The CEO also spoke about Hoka’s revamped membership program, which includes exclusive and early product access, select opportunities for special discounts and rewards for higher purchase frequency. Hoka is also working on additional benefits to drive consumer engagement.
Caroti said the biggest opportunity for Hoka’s expansion in the U.S. is within the athletic specialty segment, where “we are currently represented in only about one-quarter of the stores we believe will be relevant for the brand moving forward.” He said the brand is “much earlier” in the process of expanding Hoka’s distribution on the international front, adding that there’s still room for door and market share expansion in the European run specialty segment. The CEO also cited China as having “significant opportunity” for distribution expansion.

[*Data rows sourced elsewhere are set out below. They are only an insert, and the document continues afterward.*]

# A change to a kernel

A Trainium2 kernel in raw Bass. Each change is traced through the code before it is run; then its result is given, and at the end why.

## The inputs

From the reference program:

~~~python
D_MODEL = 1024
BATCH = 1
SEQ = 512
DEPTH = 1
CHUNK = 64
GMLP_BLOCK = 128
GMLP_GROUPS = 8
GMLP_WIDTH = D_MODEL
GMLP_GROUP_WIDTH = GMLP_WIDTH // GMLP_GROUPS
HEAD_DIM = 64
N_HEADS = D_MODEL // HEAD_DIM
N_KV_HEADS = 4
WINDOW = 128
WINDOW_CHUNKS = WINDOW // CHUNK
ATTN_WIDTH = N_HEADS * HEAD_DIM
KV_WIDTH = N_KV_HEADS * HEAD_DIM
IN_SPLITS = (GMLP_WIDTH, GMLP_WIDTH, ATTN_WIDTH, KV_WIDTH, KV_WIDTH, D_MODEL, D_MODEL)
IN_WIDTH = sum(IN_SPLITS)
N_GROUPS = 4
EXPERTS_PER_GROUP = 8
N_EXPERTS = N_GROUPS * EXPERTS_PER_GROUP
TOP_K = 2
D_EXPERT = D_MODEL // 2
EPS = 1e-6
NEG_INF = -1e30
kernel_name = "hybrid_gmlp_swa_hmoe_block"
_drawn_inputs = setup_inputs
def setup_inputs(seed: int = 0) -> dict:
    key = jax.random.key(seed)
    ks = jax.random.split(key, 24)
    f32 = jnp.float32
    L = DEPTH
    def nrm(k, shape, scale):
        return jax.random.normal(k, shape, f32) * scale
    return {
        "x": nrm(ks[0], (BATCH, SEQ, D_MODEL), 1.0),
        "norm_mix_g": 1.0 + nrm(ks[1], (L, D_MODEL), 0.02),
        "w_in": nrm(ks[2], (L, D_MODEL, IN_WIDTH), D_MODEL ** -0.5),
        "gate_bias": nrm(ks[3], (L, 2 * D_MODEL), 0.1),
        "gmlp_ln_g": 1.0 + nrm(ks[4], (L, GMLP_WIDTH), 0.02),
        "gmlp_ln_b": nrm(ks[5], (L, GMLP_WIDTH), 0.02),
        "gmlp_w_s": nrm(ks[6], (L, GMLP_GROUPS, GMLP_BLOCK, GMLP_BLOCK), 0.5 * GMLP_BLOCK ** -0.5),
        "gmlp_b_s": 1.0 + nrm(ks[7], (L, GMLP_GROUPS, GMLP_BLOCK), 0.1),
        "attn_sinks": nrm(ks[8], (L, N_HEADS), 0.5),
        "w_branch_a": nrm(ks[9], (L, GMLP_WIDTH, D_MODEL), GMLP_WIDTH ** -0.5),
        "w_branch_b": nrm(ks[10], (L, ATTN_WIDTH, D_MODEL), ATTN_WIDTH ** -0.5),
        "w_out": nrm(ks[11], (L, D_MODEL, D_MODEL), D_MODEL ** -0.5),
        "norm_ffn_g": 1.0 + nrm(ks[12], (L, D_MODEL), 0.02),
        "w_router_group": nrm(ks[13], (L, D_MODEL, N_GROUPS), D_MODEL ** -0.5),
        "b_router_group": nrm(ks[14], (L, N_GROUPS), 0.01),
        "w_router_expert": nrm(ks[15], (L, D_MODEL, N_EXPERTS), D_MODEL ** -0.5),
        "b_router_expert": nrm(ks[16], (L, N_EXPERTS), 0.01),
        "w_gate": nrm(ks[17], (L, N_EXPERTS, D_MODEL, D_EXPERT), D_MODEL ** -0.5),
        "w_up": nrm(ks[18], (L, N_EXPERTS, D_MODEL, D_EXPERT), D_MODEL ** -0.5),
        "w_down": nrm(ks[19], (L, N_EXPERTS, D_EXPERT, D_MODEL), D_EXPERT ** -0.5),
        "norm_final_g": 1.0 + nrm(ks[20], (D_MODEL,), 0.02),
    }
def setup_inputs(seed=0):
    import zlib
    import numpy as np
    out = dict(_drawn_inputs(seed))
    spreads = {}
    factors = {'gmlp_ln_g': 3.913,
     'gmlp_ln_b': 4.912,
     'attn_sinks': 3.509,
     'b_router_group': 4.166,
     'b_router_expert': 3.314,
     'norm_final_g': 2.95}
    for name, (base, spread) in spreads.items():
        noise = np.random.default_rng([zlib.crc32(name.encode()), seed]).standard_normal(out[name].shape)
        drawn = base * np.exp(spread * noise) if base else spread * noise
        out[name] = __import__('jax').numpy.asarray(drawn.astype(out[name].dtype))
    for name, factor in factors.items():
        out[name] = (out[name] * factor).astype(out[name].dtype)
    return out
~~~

Given prior concerns with Ugg, DTC and other matters, Wall Street analysts essentially maintained their current ratings on shares of Deckers’ stock, either at a “Buy” or the equivalent of a “Hold.”
“We had been guarded into the quarter on concerns around slowing underlying demand and the impact to wholesale order books. We were pleased to see a more balanced channel growth complexion and now have greater confidence in estimates being set at an appropriate level,” said BTIG analyst Janine Stichter.
While DTC improvement was encouraging, she noted that a portion of that was driven by incremental promotions. And for Hoka, sustaining double-digit percent growth over the medium term will depend on expansion into lifestyle. “While there is now concerted strategy around this, it remains early days, in our view. We remain comfortable with our ‘Neutral’ rating,” Stichter concluded.
Guggenheim’s Simeon Siegel also has a “Neutral” rating on shares of Deckers. He noted that tariffs are expected to be less significant than previously guided, with the Fiscal Year 2026 unmitigated tariff impact in the range of $110 million instead of $150 million, along with mitigation efforts to offset $85 million of that pressure. Mitigation efforts include strategic and staggered price increases, as well as partial cost-sharing with factory partners, the analyst noted.
He also said diluted earnings per share (EPS) for the year were raised to the range of $6.80 to $6.85 from prior guidance of $6.30 to $6.39, including the impact from fourth quarter share repurchases that will contribute to EPS growth. That implies fourth quarter EPS at between 76 cents to 81 cents, below Wall Street’s consensus of 91 cents.
Telsey said the company delivered a healthy third quarter beat, which she described as “encouraging.” But the chief investment officer had concerns, noting: “We expect investors to look for sustained momentum across channels and brands against an uncertain macro backdrop, and we maintain our ‘Market Perform’ rating.”